Als Heil- und Pflegeanstalt bestand die Illenau bis zum Jahr 1940 – die Euthanasiemaßnahmen der Nationalsozialisten machten auch hier nicht Halt. Ein Teil der Patienten wurde in die Heil- und Pflegeanstalt nach Emmendingen verbracht, andere wurden mit den „grauen Bussen“ nach Grafeneck gefahren und fanden in den dortigen Gaskammern den Tod. Im Oktober 1940 wurde eine Reichsschule für Volksdeutsche in der Illenau eingerichtet, insbesondere für Mädchen aus Südtirol, deren Eltern sich zum Deutschtum bekannten. Eine sog. „NPEA“, also eine NS-Eliteschule, auch "Napola" genannt, wurde im Frühjahr 1941 für Mädchen eröffnet. Sie bestand bis zum Frühjahr 1943. Anschließend wurde im Herbst eine „Napola“ für Jungen gegründet, die bis zum Kriegsende mit etwa 100 Schülern Bestand hatte.
Von 1942 bis 1943 waren knapp 50 Mädchen, die von Polen aus über den Verein "Lebensborn" verschleppt wurden, weil sie „arischen“ Merkmalen entsprachen und hier „germanisiert“ werden sollten, ebenfalls in der Illenau  untergebracht.
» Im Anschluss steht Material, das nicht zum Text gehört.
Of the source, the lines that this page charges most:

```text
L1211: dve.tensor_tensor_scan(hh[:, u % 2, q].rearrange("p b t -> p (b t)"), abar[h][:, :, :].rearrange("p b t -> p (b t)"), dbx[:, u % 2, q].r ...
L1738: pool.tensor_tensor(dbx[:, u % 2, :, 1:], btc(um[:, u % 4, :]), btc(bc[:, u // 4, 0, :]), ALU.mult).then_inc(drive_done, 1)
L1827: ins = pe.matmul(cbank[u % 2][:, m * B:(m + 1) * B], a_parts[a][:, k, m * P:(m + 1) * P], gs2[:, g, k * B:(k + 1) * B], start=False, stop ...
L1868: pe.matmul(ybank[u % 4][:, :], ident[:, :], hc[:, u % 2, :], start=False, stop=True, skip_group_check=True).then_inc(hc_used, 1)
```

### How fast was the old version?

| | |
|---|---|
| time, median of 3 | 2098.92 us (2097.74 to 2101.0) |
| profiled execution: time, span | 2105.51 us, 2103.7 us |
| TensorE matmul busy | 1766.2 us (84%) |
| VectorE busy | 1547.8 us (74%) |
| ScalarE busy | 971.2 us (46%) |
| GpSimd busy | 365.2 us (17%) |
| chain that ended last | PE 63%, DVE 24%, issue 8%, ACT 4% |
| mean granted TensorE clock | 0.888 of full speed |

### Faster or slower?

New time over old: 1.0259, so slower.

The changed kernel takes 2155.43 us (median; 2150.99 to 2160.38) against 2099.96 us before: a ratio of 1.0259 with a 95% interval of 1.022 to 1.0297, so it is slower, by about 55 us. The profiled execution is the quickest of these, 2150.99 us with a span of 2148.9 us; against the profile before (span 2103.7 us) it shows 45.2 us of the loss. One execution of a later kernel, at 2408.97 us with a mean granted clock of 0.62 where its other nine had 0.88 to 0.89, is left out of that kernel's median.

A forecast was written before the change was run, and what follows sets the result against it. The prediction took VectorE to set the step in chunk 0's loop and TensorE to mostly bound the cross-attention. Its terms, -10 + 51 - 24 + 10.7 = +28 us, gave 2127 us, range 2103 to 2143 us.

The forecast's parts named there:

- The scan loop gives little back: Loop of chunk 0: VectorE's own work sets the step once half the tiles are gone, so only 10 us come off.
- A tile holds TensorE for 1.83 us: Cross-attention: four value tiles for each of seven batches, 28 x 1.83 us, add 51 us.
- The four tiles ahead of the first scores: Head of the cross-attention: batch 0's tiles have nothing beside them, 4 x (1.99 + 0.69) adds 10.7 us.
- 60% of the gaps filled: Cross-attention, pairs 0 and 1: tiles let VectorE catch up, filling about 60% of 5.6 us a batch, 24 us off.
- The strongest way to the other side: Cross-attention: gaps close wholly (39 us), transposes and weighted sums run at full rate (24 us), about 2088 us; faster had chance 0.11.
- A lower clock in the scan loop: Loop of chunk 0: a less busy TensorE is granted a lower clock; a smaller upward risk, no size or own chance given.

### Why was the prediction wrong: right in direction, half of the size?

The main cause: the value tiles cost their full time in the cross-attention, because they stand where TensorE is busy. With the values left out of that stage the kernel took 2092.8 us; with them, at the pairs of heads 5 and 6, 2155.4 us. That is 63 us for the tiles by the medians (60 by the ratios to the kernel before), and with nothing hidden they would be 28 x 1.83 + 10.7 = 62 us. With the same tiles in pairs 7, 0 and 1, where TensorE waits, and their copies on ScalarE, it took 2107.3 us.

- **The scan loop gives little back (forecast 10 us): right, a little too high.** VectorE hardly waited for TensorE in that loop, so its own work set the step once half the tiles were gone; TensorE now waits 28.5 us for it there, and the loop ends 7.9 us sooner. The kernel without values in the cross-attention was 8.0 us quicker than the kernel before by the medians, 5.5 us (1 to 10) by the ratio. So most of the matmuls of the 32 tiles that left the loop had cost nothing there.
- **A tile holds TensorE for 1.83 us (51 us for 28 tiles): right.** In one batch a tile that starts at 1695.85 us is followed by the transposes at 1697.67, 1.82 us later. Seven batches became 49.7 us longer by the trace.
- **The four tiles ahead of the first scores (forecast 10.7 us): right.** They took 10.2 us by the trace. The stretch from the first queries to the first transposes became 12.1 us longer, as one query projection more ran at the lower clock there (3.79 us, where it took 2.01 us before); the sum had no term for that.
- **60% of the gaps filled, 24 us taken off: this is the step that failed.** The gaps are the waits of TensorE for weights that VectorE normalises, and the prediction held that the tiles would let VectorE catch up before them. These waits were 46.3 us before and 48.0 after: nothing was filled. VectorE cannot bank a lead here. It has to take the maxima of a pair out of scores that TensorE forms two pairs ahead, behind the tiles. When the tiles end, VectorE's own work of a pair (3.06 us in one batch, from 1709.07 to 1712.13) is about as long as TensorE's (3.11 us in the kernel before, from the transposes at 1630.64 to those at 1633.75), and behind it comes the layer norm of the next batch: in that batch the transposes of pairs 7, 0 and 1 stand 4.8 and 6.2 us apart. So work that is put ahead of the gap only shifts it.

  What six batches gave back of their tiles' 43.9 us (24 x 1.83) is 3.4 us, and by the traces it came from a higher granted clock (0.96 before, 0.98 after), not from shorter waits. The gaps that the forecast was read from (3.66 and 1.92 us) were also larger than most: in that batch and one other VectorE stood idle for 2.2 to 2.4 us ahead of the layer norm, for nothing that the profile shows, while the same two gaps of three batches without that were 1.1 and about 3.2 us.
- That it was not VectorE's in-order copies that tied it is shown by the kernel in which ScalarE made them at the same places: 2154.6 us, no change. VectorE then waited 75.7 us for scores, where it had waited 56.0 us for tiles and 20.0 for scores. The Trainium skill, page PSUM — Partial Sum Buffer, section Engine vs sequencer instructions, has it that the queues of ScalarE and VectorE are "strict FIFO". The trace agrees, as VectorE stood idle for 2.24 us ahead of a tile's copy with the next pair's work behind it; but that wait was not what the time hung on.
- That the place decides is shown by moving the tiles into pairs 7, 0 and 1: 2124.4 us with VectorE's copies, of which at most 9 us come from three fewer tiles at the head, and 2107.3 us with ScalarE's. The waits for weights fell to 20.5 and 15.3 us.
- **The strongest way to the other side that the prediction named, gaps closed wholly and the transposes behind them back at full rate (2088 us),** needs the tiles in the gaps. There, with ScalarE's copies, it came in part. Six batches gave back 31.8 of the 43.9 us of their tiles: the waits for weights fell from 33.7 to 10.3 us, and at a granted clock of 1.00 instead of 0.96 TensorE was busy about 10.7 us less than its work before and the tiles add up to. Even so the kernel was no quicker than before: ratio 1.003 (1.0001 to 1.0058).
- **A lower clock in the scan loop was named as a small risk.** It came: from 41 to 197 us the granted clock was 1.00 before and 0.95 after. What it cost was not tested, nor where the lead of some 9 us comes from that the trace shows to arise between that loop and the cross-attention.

Vier Mädchen wurden in das berüchtigte Lager von Litzmannstadt gebracht, wo sie vermutlich den Tod fanden, einige wurden in deutsche Pflegefamilien vermittelt und einige konnten nach dem Ende des Zweiten Weltkrieges nach Polen zurückkehren. Nach dem Einmarsch der Franzosen 1945 wies die französische Besatzungsmacht polnischen und russischen Kriegsgefangenen die Illenau als Unterkunft zu. Von dieser Zeit an wurde der gesamte Komplex bis zum Jahr 1994 durch französische Streitkräfte genutzt (am 29.04.1999 wurde das französische Militär, das zuletzt in der Heid stationiert war, offiziell durch die Stadt Achern verabschiedet). Nach einigen Jahren des Stillstandes und darauffolgenden Umbaumaßnahmen konnten 2008 die ersten Privatpersonen einen Teil des ehemaligen Anstaltsgebäudes als Wohnraum nutzen. Zum Ende des Jahre 2009 sind die Mitarbeiter des Bauamtes in ihr neues „Technisches Rathaus“ in der Illenau gezogen.